Strands of Knowledge Maturing Support

In a nutshell

Knowledge maturing has several strands: content, process, semantics, and people. Each of them has different characteristics which lead to different forms of support.

Sub sections

Parent section

Concept of Knowledge Maturing

Key publication to cite

2009

Andreas {Schmidt, Knut Hinkelmann, Tobias Ley, Stefanie Lindstaedt, Ronald Maier, Uwe} Riss
{Conceptual Foundations for a Service-oriented Knowledge and Learning Architecture: Supporting Content, Process and Ontology Maturing}
In: {Schaffert, Sebastian and Tochtermann, Klaus and Pellegrini, Tassilo} (eds.): {Networked Knowledge - Networked Media: Integrating Knowledge Management, New Media Technologies and Semantic Systems}, {Springer}, 2009

Abstract {Effective learning support in organizations requires a flexible and personalized toolset that brings together the individual and the organizational perspective on learning. Such toolsets need a service-oriented infrastructure of reusable knowledge and learning services as an enabler. This contribution focuses on conceptual foundations for such an infrastructure as it is being developed within the MATURE IP and builds on the knowledge maturing process model on the one hand, and the seeding-evolutionary growth-reseeding model on the other hand. These theories are used to derive maturing services, for which initial examples are presented.}

Similar to the diversity of knowledge, there are many aspects of knowledge maturing in organizations.

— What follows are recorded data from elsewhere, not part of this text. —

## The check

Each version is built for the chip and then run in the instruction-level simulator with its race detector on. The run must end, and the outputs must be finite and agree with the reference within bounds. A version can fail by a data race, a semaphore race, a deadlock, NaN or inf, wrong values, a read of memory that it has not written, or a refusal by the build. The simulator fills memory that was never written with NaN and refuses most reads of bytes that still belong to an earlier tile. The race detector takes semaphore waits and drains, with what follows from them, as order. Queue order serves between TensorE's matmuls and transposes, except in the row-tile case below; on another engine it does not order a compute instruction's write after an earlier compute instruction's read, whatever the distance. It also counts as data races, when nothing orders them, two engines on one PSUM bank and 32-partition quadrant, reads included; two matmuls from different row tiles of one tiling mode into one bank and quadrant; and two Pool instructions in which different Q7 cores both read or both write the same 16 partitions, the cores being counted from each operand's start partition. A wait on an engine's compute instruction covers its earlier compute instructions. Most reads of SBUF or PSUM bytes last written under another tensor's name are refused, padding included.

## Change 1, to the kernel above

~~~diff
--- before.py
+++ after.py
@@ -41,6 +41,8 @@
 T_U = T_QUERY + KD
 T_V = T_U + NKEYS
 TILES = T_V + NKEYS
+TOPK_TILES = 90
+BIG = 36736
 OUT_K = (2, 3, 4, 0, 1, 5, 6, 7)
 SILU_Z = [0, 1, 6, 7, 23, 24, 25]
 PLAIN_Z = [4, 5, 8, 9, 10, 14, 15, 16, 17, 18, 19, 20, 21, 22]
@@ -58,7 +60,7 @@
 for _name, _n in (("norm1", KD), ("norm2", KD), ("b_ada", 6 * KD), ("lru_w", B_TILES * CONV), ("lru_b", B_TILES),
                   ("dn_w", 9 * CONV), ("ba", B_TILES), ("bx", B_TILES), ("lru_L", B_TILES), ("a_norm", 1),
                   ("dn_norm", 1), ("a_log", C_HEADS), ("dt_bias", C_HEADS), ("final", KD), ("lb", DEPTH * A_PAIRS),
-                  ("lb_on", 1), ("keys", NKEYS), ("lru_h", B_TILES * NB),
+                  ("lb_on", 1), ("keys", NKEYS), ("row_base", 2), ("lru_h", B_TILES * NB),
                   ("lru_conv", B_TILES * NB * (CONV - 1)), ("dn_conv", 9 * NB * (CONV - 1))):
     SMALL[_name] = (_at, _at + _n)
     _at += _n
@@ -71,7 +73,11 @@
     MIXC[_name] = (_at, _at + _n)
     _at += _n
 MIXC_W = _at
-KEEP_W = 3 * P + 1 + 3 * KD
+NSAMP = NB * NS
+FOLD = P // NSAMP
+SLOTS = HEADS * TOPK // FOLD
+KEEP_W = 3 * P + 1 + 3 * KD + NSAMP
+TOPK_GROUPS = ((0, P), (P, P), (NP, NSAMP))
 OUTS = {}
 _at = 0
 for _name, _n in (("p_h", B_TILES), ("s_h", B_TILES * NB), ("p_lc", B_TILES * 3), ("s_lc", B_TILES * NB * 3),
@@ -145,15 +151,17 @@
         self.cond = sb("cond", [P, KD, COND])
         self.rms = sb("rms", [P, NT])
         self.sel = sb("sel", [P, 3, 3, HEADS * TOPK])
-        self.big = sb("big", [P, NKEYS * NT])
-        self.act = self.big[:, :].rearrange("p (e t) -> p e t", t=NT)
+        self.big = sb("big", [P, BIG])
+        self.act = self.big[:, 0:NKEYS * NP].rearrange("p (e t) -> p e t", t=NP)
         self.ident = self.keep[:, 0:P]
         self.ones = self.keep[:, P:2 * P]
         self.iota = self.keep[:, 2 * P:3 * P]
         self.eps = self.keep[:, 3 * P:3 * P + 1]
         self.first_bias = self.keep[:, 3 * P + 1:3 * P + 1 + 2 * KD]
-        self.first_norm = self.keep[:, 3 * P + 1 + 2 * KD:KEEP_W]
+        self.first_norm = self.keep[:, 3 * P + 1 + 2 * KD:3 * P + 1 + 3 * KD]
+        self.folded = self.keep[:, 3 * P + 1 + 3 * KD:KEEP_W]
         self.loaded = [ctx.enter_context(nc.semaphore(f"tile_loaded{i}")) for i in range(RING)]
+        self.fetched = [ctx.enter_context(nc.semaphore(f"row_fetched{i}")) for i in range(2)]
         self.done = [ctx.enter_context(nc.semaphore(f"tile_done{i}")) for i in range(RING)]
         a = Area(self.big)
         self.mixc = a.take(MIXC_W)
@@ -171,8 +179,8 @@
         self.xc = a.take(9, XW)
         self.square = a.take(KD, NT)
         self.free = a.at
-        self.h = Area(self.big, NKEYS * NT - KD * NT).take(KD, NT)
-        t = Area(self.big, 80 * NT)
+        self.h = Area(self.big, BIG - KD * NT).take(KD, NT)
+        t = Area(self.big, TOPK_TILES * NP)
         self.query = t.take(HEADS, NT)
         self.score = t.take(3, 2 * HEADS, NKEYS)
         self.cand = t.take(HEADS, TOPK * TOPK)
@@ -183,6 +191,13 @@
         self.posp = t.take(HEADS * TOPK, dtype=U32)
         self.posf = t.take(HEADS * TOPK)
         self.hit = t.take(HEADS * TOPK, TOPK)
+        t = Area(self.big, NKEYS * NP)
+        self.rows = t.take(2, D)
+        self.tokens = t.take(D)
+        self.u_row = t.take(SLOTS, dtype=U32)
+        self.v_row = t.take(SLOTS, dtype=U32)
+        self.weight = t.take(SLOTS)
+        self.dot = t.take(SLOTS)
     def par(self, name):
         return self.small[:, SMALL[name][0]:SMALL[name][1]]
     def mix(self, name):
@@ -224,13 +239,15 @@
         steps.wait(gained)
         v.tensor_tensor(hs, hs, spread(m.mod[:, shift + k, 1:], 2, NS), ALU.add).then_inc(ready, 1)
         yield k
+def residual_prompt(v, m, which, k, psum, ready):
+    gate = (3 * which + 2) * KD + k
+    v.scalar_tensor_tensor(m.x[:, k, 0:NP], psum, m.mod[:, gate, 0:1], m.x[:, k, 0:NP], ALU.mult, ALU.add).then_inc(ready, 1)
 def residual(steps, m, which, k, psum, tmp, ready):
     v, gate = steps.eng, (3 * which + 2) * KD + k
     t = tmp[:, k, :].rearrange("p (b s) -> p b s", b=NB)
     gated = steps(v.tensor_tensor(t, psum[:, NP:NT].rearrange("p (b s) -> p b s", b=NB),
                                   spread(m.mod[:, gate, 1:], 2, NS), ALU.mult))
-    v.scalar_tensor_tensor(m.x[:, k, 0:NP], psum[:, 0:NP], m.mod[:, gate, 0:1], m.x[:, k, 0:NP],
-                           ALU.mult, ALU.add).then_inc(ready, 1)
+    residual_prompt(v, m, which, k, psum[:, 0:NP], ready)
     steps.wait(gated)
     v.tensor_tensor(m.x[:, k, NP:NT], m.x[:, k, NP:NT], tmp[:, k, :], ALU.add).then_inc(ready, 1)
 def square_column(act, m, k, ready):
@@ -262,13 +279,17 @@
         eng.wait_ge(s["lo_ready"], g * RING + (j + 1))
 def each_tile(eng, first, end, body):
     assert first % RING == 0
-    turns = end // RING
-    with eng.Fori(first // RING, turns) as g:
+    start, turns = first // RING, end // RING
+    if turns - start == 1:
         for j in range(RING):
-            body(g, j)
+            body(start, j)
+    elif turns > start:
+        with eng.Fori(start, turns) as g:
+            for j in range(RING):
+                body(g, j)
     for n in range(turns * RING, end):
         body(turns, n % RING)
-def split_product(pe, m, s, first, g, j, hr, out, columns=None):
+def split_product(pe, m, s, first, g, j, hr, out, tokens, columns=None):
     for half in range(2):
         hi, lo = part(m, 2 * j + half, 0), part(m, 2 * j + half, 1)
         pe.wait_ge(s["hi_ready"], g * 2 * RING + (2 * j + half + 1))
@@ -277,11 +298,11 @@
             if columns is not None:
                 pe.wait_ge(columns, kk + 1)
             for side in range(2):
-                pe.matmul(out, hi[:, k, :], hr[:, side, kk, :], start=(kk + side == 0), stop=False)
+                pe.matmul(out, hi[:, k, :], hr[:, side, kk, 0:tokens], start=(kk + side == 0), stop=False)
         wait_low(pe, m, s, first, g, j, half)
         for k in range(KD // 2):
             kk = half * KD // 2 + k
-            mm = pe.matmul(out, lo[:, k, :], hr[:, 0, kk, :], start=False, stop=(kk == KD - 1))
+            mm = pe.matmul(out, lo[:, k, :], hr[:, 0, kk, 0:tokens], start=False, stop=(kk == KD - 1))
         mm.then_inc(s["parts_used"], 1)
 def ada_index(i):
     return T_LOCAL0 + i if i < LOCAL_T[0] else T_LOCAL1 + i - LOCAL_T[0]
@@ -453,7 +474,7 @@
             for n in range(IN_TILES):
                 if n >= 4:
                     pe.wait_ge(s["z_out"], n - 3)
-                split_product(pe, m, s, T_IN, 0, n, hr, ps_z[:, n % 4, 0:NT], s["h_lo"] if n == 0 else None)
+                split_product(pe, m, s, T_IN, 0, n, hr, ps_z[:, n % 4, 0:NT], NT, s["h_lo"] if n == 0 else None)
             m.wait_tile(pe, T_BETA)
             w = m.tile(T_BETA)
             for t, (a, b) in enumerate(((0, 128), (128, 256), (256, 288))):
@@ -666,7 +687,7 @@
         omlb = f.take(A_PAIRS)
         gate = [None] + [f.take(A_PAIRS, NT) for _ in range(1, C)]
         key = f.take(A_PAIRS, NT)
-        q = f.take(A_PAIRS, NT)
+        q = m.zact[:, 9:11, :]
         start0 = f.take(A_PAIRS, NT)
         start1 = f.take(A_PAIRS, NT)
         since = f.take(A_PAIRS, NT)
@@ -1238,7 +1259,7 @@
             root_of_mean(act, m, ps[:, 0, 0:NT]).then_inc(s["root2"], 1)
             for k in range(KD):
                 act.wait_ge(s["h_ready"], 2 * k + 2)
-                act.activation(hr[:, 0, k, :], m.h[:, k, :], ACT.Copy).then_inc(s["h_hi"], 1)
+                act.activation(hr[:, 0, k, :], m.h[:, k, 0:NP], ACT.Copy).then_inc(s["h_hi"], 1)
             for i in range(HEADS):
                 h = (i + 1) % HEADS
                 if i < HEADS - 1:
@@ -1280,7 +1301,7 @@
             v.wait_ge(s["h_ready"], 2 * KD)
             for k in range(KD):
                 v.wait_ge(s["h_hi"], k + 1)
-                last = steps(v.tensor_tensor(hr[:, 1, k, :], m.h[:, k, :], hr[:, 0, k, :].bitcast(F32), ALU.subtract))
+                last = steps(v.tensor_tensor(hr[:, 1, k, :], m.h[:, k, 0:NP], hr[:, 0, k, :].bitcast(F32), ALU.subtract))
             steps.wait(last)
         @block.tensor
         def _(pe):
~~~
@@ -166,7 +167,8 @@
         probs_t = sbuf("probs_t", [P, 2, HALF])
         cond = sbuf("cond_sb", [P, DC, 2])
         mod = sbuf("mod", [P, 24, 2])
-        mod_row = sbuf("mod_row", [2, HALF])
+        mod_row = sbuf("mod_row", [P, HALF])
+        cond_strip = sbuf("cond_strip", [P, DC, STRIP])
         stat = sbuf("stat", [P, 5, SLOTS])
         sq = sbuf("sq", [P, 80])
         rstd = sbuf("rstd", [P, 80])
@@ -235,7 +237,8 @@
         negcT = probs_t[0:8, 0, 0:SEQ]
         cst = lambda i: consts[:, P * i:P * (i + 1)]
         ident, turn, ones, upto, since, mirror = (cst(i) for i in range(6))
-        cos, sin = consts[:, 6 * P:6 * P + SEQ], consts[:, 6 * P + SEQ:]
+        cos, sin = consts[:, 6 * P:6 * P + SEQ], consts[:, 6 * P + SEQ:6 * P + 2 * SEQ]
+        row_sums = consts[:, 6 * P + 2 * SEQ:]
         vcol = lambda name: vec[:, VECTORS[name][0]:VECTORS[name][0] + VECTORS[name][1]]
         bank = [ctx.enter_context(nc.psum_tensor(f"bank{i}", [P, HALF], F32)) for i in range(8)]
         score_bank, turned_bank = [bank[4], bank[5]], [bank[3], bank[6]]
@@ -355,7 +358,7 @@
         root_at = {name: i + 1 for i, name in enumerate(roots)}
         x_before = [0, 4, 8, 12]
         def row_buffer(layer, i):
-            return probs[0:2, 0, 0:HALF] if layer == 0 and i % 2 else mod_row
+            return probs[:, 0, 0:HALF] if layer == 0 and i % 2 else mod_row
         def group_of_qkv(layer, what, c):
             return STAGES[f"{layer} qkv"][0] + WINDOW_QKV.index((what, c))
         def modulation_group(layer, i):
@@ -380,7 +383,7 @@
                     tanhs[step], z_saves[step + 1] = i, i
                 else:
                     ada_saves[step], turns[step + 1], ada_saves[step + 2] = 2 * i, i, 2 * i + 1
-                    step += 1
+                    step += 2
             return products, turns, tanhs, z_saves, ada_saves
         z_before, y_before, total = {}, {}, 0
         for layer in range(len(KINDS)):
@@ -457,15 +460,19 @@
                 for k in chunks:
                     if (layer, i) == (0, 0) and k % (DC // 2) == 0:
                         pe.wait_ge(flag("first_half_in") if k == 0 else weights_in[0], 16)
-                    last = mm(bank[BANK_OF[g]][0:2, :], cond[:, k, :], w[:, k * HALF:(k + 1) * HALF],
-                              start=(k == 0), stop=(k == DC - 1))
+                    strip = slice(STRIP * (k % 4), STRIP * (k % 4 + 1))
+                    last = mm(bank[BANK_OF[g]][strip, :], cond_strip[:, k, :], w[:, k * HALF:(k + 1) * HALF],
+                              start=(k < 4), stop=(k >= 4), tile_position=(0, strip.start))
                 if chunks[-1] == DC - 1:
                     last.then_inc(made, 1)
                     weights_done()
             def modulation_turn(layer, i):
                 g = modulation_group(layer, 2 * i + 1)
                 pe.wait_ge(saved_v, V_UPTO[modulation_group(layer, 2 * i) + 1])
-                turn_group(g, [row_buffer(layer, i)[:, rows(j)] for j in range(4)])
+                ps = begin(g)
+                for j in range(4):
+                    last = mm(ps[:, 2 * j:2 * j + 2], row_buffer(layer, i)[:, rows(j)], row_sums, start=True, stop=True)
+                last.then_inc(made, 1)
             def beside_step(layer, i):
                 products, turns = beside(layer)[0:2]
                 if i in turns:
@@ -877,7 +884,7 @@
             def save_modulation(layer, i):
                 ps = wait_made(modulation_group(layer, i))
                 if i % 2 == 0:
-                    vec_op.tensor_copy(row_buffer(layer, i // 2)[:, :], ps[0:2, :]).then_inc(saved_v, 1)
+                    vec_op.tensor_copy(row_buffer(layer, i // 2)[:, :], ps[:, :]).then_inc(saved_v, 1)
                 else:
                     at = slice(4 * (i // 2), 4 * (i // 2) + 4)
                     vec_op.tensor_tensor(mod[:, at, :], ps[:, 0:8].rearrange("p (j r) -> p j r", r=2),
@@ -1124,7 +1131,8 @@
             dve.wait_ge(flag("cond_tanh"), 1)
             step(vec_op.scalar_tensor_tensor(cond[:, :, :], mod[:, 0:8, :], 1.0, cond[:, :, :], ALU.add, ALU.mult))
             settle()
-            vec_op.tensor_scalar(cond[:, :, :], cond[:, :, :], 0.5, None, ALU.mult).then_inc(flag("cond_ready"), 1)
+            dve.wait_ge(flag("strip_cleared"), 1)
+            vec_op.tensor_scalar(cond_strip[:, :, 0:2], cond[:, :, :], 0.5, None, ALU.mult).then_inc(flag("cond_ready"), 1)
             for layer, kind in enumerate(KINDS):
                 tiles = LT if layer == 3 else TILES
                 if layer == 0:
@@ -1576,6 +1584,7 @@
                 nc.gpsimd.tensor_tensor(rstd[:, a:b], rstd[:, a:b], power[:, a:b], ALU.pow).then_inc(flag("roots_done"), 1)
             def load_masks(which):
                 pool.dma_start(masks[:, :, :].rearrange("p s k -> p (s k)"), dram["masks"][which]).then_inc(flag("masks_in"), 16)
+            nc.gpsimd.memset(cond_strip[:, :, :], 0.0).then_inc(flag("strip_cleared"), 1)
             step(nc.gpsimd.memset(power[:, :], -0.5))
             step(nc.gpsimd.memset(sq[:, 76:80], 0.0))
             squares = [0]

A closer investigation reveals that four major strands can be distinguished:

  • Content. Explicit knowledge that is represented in books, presentations, wiki articles, or other documents evolves in co-development processes from personal notes via presentations and reports to text books and e-learning courses. Classical approaches to this strand introduce editorial and formal release processes, which limit participation and create time lags. From a knowledge maturing perspective, community-driven approaches to quality assurance as well as low barrier sharing and collaboration are in the focus.
  • Process. The knowledge how to produce or deliver products and services is the key competency of an organization. This starts from individual employee managing their tasks, via teams' collaboration pattern up to company-wide business processes. This knowledge how to do things is shared across the contributors, and can be both explicit and implicit. While most other approaches concentrate on formal process models and attempt to automate the respective processes, a knowledge maturing inspired perspective looks at the development of such models from individual practice and the importance of sharing expertise that cannot be easily formalized.
  • Semantics. Social systems require a shared understanding and shared vocabulary and continuously negotiate it as part of their interactions. This ranges from indexing the wealth of content to relate it to workplace practice to naming and labeling topics and competencies on a strategic level to be able to set goals for development and monitor them. Instead of experts or expert groups as proposed in many ontology engineering approaches, the knowledge maturing perspective concentrates on exploiting the continuous negotiation processes and tagging behavior.
  • People. Knowing who knows what and who can approaches for a specific topic is an essential element of learning and working. The development of this knowledge is closely related to individuals building their social networks, but also to the organization's systematic approaches to human resources development. From a knowledge maturing perspective, top-down competence management needs to be complemented with a bottom-up approach that is aligned with social networking interests of individuals.